イギリスでは「パイント」はビールを注文する言葉でもある。「A pint, please.」グラスを頼んでいるのか、量を頼んでいるのか区別がつかない。それほどパイントグラスとイギリスのパブ文化は切り離せないほど結びついている。
パイントとはどれくらいか
イギリスのパイント(インペリアルパイント)は568mlだ。アメリカのパイント(USパイント)は473mlだ。同じ「パイント」でも約100mlの差がある。この違いを知らずにイギリスのパブでパイントを注文したアメリカ人がグラスの大きさに驚くことは珍しくない。
イギリスとアメリカのパイントが異なるのは、度量衡体系の歴史的分岐によるものだ。アメリカは植民地時代に使用していた単位を基に独自に発展させ、イギリスはその後独自に度量衡を再整備した。同じ名前の単位が異なる量を指すようになったのはこの過程の結果だ。

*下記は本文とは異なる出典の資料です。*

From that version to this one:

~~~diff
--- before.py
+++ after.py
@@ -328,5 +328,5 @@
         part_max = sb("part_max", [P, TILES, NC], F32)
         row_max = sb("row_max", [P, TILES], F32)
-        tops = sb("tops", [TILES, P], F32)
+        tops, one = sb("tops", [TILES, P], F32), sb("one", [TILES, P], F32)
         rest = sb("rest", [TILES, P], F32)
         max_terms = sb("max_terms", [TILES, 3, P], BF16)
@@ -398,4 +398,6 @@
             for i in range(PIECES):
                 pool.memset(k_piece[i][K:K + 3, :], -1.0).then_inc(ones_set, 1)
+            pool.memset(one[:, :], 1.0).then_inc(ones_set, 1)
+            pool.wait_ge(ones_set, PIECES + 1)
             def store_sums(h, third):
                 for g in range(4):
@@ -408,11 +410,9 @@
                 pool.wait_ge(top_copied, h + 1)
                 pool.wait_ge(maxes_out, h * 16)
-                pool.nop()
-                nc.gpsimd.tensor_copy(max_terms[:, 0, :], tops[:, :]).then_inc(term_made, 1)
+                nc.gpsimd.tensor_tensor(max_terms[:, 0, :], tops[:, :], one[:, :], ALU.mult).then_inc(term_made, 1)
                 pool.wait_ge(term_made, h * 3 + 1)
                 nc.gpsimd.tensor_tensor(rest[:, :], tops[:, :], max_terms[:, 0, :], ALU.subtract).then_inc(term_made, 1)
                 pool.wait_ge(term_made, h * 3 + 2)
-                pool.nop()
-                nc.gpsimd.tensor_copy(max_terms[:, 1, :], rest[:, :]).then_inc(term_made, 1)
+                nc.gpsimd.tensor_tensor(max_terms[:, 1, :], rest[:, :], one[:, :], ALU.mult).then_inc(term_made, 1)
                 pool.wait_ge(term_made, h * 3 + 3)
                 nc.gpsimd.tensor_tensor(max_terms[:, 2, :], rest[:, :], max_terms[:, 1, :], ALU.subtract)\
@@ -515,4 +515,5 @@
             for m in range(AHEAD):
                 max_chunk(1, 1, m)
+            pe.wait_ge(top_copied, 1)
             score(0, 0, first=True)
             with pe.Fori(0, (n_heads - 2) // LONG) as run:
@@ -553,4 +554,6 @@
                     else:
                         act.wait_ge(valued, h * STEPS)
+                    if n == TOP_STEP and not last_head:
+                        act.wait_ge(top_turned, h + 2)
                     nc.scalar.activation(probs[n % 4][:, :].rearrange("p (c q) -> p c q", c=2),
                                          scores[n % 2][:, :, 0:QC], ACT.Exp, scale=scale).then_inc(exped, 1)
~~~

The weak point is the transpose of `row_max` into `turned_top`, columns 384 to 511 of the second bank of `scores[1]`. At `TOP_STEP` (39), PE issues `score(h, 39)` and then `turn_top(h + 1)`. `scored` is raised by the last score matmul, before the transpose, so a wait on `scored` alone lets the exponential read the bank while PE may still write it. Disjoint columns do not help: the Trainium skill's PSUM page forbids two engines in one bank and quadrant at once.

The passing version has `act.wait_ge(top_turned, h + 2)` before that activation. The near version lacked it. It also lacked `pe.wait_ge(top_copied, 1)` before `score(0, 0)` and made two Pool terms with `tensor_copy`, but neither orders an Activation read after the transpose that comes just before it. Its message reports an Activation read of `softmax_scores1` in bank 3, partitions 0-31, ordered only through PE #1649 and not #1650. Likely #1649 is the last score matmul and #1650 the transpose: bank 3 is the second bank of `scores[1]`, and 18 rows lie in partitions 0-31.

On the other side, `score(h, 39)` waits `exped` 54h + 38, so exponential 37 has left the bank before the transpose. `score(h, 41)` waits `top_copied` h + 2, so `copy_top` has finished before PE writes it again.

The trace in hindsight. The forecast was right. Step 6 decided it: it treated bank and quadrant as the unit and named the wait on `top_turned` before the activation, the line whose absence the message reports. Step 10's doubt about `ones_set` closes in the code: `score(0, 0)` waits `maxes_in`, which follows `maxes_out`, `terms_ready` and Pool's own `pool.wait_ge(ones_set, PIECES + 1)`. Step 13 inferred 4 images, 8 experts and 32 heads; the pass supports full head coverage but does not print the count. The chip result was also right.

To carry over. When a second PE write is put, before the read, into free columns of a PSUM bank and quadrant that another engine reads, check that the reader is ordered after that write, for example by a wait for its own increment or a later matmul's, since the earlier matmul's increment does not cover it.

イギリスでパイントの法的地位は強力だ。1985年の度量衡法(Weights and Measures Act)はビールをパイントまたはハーフパイント単位で販売するよう規定している。パブでパイントのビールを注文したとき568mlが出なければ法律違反だ。グラスには公認された容量を示す政府認定マークが必要だ。

ノーニックパイントグラスの誕生
今日のイギリスのパブで最もよく見られるパイントグラスはノーニック(Nonic)パイントグラスだ。特徴は上から約3分の2の位置にある膨らんだ突起だ。下部は真っ直ぐ上がってきて、この地点で外側にふくらみ、その後少し内側に絞られる形だ。
この膨らんだ部分はなぜあるのか。理由は二つある。
グリップ感。 膨らんだ部分を親指と人差し指で包んで持つと、滑らずに安定してグラスを握れる。ビールが入った重いパイントグラスを片手で持ち上げるとき、この突起が確実な固定点を提供する。

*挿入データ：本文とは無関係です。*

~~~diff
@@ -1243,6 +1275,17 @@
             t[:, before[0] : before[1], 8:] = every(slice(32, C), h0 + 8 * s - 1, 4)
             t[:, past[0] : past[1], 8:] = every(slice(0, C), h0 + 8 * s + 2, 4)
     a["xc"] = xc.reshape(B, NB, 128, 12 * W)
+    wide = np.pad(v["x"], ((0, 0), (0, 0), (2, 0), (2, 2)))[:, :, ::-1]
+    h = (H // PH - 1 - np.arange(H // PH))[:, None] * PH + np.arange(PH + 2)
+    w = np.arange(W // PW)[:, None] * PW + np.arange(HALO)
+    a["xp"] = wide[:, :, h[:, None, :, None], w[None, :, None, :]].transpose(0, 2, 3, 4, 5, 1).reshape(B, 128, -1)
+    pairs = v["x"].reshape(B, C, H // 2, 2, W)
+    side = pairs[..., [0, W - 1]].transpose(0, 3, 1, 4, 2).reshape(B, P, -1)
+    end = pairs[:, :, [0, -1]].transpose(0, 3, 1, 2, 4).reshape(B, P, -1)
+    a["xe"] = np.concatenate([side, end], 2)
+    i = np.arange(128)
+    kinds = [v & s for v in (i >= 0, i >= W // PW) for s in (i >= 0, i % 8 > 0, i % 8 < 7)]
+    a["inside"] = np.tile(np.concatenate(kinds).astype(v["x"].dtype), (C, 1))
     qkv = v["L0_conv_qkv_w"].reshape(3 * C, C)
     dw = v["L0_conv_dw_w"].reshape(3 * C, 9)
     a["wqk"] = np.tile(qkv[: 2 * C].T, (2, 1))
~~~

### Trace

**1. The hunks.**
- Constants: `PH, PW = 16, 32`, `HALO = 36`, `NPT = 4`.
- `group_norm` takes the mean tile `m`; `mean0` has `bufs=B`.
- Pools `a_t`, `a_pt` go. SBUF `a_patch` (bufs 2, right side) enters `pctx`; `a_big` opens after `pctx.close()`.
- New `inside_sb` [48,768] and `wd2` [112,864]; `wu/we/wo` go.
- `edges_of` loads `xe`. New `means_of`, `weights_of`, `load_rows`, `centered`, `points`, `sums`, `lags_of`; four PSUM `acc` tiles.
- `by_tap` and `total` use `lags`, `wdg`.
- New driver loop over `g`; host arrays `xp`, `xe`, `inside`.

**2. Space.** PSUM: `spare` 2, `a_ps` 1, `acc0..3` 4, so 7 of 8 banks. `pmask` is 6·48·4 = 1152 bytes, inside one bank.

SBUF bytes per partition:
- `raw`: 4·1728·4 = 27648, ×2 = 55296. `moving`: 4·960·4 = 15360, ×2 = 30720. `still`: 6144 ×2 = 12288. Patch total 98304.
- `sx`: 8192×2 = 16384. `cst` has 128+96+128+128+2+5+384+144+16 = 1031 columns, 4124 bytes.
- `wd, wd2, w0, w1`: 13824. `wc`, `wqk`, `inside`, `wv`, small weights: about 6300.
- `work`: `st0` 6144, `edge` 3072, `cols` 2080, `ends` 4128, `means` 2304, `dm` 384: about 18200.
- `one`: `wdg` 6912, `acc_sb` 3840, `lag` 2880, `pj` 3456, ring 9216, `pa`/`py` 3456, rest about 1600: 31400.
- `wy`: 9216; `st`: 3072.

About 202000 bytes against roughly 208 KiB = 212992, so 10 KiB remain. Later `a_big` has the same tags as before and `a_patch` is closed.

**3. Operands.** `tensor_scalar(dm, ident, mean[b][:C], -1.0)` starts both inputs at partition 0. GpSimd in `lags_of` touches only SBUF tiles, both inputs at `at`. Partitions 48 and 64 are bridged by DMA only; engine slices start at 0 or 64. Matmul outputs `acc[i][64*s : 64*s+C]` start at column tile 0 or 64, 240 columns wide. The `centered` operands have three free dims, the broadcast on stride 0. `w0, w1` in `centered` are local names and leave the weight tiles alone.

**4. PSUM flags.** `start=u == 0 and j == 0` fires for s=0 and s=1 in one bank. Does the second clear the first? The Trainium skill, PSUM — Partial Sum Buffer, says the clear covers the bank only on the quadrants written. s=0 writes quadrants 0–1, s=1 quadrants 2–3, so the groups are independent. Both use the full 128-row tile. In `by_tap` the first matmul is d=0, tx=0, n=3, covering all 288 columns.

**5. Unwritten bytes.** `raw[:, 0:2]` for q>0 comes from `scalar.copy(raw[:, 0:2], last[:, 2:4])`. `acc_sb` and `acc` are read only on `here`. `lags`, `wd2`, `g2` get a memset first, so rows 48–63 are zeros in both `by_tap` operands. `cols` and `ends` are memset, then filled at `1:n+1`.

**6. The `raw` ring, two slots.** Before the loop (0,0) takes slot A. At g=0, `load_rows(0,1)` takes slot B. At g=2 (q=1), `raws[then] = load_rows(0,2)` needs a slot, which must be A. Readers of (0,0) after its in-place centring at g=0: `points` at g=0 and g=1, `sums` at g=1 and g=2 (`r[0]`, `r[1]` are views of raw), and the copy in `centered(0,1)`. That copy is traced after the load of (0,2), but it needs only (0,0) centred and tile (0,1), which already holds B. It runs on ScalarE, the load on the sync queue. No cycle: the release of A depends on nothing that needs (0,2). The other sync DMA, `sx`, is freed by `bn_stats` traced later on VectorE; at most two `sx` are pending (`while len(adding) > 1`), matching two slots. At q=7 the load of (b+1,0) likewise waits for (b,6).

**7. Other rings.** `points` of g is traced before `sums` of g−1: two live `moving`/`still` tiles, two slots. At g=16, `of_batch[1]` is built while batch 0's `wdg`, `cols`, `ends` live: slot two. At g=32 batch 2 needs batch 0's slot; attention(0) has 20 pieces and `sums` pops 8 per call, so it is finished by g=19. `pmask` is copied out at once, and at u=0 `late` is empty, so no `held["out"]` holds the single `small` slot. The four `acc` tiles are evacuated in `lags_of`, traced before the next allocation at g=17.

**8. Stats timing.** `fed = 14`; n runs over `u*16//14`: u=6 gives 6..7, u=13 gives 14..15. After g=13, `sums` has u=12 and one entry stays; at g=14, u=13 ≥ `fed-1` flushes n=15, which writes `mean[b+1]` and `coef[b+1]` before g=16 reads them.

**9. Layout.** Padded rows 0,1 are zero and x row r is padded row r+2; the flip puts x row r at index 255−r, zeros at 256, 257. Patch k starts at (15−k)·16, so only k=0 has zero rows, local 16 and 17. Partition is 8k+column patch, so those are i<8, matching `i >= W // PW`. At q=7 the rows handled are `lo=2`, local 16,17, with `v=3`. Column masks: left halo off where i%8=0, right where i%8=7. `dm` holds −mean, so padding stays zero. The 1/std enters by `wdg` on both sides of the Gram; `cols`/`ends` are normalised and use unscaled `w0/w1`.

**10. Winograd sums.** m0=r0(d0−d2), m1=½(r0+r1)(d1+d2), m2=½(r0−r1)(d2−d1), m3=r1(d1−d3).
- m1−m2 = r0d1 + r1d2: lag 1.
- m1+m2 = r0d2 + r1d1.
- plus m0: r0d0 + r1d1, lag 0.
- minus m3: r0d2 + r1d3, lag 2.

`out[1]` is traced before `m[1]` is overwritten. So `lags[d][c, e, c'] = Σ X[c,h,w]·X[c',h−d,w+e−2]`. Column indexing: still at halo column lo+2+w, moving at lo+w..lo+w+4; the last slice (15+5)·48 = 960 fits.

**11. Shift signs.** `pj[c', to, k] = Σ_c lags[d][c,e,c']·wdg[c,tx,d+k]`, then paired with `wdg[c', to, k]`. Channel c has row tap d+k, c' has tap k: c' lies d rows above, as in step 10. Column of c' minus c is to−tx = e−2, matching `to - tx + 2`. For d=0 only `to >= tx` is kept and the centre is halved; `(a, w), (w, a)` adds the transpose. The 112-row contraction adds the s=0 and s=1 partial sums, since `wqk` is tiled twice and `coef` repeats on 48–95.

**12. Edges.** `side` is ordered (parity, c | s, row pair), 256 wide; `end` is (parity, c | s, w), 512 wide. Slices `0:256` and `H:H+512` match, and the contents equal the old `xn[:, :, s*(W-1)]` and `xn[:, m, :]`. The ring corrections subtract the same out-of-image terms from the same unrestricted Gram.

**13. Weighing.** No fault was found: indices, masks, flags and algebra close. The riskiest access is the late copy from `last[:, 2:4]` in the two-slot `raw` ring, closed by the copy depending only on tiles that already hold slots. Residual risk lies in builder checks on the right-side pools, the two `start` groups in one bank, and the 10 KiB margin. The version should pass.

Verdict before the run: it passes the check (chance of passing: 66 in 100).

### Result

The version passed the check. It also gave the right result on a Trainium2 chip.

積み重ね可能性。 同じ形のグラスを複数重ねて保管するとき、上のグラスの底が下のグラスの突起に引っかかって空間が生まれる。グラスが互いにぴったりはまって抜けなくなる問題(スタッキング)が防止される。数百個のグラスを管理するパブにとって、これは重要な実用的問題だった。
ノーニックデザインは1960年代にイギリスのガラス会社Ravenhead(レイヴンヘッド)が開発したとされている。「No Nick(傷なし)」からノーニックという名前が来たという説がある。以前の真っ直ぐなパイントグラス(ストレートパイント)は口同士がぶつかって欠けやすかったが、ノーニックデザインはこの問題を解決した。
パイントグラスの種類
イギリスのパブで見られるパイントグラスはノーニック以外にも複数ある。
ストレートパイント。 円筒形で直線的だ。ノーニック以前の伝統的な形だ。今でも一部のパブで使われている。
ディンプルパイント(ジャグパイント)。 取っ手があり、表面にダイヤモンド型の凹凸がある。伝統的なイギリスのエール(Ale)文化と結びついたグラスだ。現在は少なくなったが、クラシックな雰囲気のパブで見られる。
チューリップパイント。 下が細く上が広がる形だ。アイリッシュスタウト、特にギネス(Guinness)のために設計されたグラスが代表的だ。ギネスの公式グラスはチューリップ形で、グラス表面の曲線がギネスの窒素泡(クリーミーヘッド)の形成に影響を与える。

パイントとイギリス社会
イギリスでパイントはお酒ではなく社会的な単位だ。「Let's go for a pint」は友人に会いに行こうという意味だ。会社の飲み会、スポーツ観戦、仕事終わりの集まりがすべて「パイント一杯」を中心に構成される。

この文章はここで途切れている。